**Records:**
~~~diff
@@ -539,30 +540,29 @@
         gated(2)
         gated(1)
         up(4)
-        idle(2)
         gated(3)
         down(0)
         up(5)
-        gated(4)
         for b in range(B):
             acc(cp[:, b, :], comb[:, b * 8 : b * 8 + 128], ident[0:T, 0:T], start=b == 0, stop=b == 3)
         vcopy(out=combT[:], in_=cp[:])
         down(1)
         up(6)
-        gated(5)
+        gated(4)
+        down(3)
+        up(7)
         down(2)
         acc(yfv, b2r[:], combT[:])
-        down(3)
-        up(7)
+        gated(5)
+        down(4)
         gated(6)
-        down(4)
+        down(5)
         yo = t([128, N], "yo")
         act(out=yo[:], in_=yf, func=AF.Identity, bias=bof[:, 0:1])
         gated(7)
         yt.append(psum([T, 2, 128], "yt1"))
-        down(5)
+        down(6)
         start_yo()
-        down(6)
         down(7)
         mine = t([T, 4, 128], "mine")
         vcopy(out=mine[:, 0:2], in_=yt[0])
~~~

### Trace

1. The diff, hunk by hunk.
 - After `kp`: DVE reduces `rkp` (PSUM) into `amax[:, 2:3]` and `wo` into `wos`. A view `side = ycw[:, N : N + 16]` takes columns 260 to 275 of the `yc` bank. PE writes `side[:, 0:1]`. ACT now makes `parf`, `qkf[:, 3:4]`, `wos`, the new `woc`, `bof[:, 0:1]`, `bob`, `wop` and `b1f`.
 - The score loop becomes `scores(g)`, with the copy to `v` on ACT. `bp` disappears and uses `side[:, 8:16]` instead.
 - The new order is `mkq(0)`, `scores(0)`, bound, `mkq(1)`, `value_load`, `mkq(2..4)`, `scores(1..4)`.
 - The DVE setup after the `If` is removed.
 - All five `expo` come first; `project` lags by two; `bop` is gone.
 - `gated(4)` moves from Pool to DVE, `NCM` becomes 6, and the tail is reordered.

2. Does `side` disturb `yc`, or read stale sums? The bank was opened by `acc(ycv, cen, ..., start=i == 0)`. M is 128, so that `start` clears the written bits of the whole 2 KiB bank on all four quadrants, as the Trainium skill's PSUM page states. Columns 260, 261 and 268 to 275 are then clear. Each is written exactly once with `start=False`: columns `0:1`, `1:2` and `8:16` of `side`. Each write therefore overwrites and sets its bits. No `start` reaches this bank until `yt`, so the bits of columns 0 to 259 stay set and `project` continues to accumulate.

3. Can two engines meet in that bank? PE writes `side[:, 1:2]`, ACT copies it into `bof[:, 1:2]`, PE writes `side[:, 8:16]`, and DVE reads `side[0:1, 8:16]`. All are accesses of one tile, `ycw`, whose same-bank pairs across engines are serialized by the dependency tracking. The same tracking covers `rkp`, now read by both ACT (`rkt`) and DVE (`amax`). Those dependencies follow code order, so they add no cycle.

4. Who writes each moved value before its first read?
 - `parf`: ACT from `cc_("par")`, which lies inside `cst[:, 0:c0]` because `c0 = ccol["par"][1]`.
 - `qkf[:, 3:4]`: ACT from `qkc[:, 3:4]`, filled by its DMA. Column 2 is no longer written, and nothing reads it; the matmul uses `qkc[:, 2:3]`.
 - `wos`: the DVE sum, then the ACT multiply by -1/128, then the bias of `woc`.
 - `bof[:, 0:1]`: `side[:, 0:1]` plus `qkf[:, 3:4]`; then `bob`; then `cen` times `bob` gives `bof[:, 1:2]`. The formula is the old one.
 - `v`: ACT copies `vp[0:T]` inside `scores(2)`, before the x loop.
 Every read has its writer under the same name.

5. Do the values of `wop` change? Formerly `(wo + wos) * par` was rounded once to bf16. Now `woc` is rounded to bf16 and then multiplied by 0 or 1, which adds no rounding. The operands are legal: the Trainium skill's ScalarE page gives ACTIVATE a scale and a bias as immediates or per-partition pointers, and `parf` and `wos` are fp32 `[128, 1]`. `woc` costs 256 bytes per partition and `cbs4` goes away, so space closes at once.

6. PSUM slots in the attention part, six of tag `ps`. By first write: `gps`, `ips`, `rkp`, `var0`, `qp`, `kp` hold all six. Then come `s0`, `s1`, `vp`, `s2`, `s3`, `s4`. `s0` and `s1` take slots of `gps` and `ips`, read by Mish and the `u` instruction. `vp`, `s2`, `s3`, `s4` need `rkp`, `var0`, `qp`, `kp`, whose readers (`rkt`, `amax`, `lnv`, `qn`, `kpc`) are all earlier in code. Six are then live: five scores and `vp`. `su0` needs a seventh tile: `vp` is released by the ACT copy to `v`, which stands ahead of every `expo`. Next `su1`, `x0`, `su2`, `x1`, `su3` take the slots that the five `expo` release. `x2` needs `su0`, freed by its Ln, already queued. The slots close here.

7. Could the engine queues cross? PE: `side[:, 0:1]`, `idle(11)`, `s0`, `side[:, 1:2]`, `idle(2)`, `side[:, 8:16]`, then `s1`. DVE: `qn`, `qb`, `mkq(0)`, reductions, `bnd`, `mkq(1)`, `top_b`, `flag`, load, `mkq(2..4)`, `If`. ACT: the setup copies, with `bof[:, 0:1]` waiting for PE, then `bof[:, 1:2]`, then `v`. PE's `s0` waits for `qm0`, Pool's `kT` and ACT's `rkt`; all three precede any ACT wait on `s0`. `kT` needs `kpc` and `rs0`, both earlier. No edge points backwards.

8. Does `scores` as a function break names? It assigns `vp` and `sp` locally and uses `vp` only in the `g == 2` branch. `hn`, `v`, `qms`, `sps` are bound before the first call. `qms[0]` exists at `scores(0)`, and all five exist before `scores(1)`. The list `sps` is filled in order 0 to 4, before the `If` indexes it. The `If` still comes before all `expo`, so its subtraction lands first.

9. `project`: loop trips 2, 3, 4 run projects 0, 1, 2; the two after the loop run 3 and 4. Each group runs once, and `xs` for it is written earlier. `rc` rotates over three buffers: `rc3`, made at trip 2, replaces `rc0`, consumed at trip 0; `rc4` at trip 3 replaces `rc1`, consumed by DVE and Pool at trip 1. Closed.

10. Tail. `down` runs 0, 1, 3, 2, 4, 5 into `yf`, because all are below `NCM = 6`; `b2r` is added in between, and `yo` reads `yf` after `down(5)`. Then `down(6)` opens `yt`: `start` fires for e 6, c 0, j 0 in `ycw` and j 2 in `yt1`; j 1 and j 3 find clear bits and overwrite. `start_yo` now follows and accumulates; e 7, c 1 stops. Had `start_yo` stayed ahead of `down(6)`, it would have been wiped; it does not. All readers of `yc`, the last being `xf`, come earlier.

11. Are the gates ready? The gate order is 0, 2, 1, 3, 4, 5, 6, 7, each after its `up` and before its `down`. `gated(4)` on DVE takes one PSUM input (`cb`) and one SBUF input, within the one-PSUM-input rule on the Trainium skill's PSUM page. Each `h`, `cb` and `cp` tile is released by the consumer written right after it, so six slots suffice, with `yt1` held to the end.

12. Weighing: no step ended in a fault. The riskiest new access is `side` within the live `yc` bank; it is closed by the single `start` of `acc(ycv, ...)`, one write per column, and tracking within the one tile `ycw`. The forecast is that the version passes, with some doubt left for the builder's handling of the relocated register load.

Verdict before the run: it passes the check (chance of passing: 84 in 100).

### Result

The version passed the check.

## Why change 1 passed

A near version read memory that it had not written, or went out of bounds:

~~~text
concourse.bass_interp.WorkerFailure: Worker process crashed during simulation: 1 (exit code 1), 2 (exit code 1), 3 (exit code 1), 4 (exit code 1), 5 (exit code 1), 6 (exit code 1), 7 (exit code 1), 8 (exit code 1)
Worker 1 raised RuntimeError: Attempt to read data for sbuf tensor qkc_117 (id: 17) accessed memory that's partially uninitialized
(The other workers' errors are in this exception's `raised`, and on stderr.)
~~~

**Exercise aim:**
Copy every record above exactly as it stands.

**Solution:**
~~~diff
@@ -539,30 +540,29 @@
         gated(2)
         gated(1)
         up(4)
-        idle(2)
         gated(3)
         down(0)
         up(5)
-        gated(4)
         for b in range(B):
             acc(cp[:, b, :], comb[:, b * 8 : b * 8 + 128], ident[0:T, 0:T], start=b == 0, stop=b == 3)
         vcopy(out=combT[:], in_=cp[:])
         down(1)
         up(6)
-        gated(5)
+        gated(4)
+        down(3)
+        up(7)
         down(2)
         acc(yfv, b2r[:], combT[:])
-        down(3)
-        up(7)
+        gated(5)
+        down(4)
         gated(6)
-        down(4)
+        down(5)
         yo = t([128, N], "yo")
         act(out=yo[:], in_=yf, func=AF.Identity, bias=bof[:, 0:1])
         gated(7)
         yt.append(psum([T, 2, 128], "yt1"))
-        down(5)
+        down(6)
         start_yo()
-        down(6)
         down(7)
         mine = t([T, 4, 128], "mine")
         vcopy(out=mine[:, 0:2], in_=yt[0])
~~~

### Trace

1. The diff, hunk by hunk.
 - After `kp`: DVE reduces `rkp` (PSUM) into `amax[:, 2:3]` and `wo` into `wos`. A view `side = ycw[:, N : N + 16]` takes columns 260 to 275 of the `yc` bank. PE writes `side[:, 0:1]`. ACT now makes `parf`, `qkf[:, 3:4]`, `wos`, the new `woc`, `bof[:, 0:1]`, `bob`, `wop` and `b1f`.
 - The score loop becomes `scores(g)`, with the copy to `v` on ACT. `bp` disappears and uses `side[:, 8:16]` instead.
 - The new order is `mkq(0)`, `scores(0)`, bound, `mkq(1)`, `value_load`, `mkq(2..4)`, `scores(1..4)`.
 - The DVE setup after the `If` is removed.
 - All five `expo` come first; `project` lags by two; `bop` is gone.
 - `gated(4)` moves from Pool to DVE, `NCM` becomes 6, and the tail is reordered.

2. Does `side` disturb `yc`, or read stale sums? The bank was opened by `acc(ycv, cen, ..., start=i == 0)`. M is 128, so that `start` clears the written bits of the whole 2 KiB bank on all four quadrants, as the Trainium skill's PSUM page states. Columns 260, 261 and 268 to 275 are then clear. Each is written exactly once with `start=False`: columns `0:1`, `1:2` and `8:16` of `side`. Each write therefore overwrites and sets its bits. No `start` reaches this bank until `yt`, so the bits of columns 0 to 259 stay set and `project` continues to accumulate.

3. Can two engines meet in that bank? PE writes `side[:, 1:2]`, ACT copies it into `bof[:, 1:2]`, PE writes `side[:, 8:16]`, and DVE reads `side[0:1, 8:16]`. All are accesses of one tile, `ycw`, whose same-bank pairs across engines are serialized by the dependency tracking. The same tracking covers `rkp`, now read by both ACT (`rkt`) and DVE (`amax`). Those dependencies follow code order, so they add no cycle.

4. Who writes each moved value before its first read?
 - `parf`: ACT from `cc_("par")`, which lies inside `cst[:, 0:c0]` because `c0 = ccol["par"][1]`.
 - `qkf[:, 3:4]`: ACT from `qkc[:, 3:4]`, filled by its DMA. Column 2 is no longer written, and nothing reads it; the matmul uses `qkc[:, 2:3]`.
 - `wos`: the DVE sum, then the ACT multiply by -1/128, then the bias of `woc`.
 - `bof[:, 0:1]`: `side[:, 0:1]` plus `qkf[:, 3:4]`; then `bob`; then `cen` times `bob` gives `bof[:, 1:2]`. The formula is the old one.
 - `v`: ACT copies `vp[0:T]` inside `scores(2)`, before the x loop.
 Every read has its writer under the same name.

5. Do the values of `wop` change? Formerly `(wo + wos) * par` was rounded once to bf16. Now `woc` is rounded to bf16 and then multiplied by 0 or 1, which adds no rounding. The operands are legal: the Trainium skill's ScalarE page gives ACTIVATE a scale and a bias as immediates or per-partition pointers, and `parf` and `wos` are fp32 `[128, 1]`. `woc` costs 256 bytes per partition and `cbs4` goes away, so space closes at once.

6. PSUM slots in the attention part, six of tag `ps`. By first write: `gps`, `ips`, `rkp`, `var0`, `qp`, `kp` hold all six. Then come `s0`, `s1`, `vp`, `s2`, `s3`, `s4`. `s0` and `s1` take slots of `gps` and `ips`, read by Mish and the `u` instruction. `vp`, `s2`, `s3`, `s4` need `rkp`, `var0`, `qp`, `kp`, whose readers (`rkt`, `amax`, `lnv`, `qn`, `kpc`) are all earlier in code. Six are then live: five scores and `vp`. `su0` needs a seventh tile: `vp` is released by the ACT copy to `v`, which stands ahead of every `expo`. Next `su1`, `x0`, `su2`, `x1`, `su3` take the slots that the five `expo` release. `x2` needs `su0`, freed by its Ln, already queued. The slots close here.

7. Could the engine queues cross? PE: `side[:, 0:1]`, `idle(11)`, `s0`, `side[:, 1:2]`, `idle(2)`, `side[:, 8:16]`, then `s1`. DVE: `qn`, `qb`, `mkq(0)`, reductions, `bnd`, `mkq(1)`, `top_b`, `flag`, load, `mkq(2..4)`, `If`. ACT: the setup copies, with `bof[:, 0:1]` waiting for PE, then `bof[:, 1:2]`, then `v`. PE's `s0` waits for `qm0`, Pool's `kT` and ACT's `rkt`; all three precede any ACT wait on `s0`. `kT` needs `kpc` and `rs0`, both earlier. No edge points backwards.

8. Does `scores` as a function break names? It assigns `vp` and `sp` locally and uses `vp` only in the `g == 2` branch. `hn`, `v`, `qms`, `sps` are bound before the first call. `qms[0]` exists at `scores(0)`, and all five exist before `scores(1)`. The list `sps` is filled in order 0 to 4, before the `If` indexes it. The `If` still comes before all `expo`, so its subtraction lands first.

9. `project`: loop trips 2, 3, 4 run projects 0, 1, 2; the two after the loop run 3 and 4. Each group runs once, and `xs` for it is written earlier. `rc` rotates over three buffers: `rc3`, made at trip 2, replaces `rc0`, consumed at trip 0; `rc4` at trip 3 replaces `rc1`, consumed by DVE and Pool at trip 1. Closed.

10. Tail. `down` runs 0, 1, 3, 2, 4, 5 into `yf`, because all are below `NCM = 6`; `b2r` is added in between, and `yo` reads `yf` after `down(5)`. Then `down(6)` opens `yt`: `start` fires for e 6, c 0, j 0 in `ycw` and j 2 in `yt1`; j 1 and j 3 find clear bits and overwrite. `start_yo` now follows and accumulates; e 7, c 1 stops. Had `start_yo` stayed ahead of `down(6)`, it would have been wiped; it does not. All readers of `yc`, the last being `xf`, come earlier.

11. Are the gates ready? The gate order is 0, 2, 1, 3, 4, 5, 6, 7, each after its `up` and before its `down`. `gated(4)` on DVE takes one PSUM input (`cb`) and one SBUF input, within the one-PSUM-input rule on the Trainium skill's PSUM page. Each `h`, `cb` and `cp` tile is released by the consumer written right after it, so six slots suffice, with `yt1` held to the end.

12. Weighing: no step ended in a fault. The riskiest new access is `side` within the live `yc` bank; it is closed by the single `start` of `acc(ycv, ...)`, one write per column, and tracking within the one tile `ycw`. The forecast is that the version passes, with some doubt left for the builder's handling of the relocated register load.

Verdict before the run: it passes the check (chance of passing: 84 in 100).

### Result

The version passed the check.

## Why change 1 passed

A near version read memory that it had not written, or went out of bounds:

~~~text
concourse.bass_interp.WorkerFailure: Worker process crashed during simulation: 1 (exit code 1), 2 (exit code 1), 3 (exit code 1), 4 (exit code 1), 5 (exit code 1), 6 (exit code 1), 7 (exit code 1), 8 (exit code 1)
Worker 1 raised RuntimeError: Attempt to read data for sbuf tensor qkc_117 (id: 17) accessed memory that's partially uninitialized
(The other workers' errors are in this exception's `raised`, and on stderr.)
~~~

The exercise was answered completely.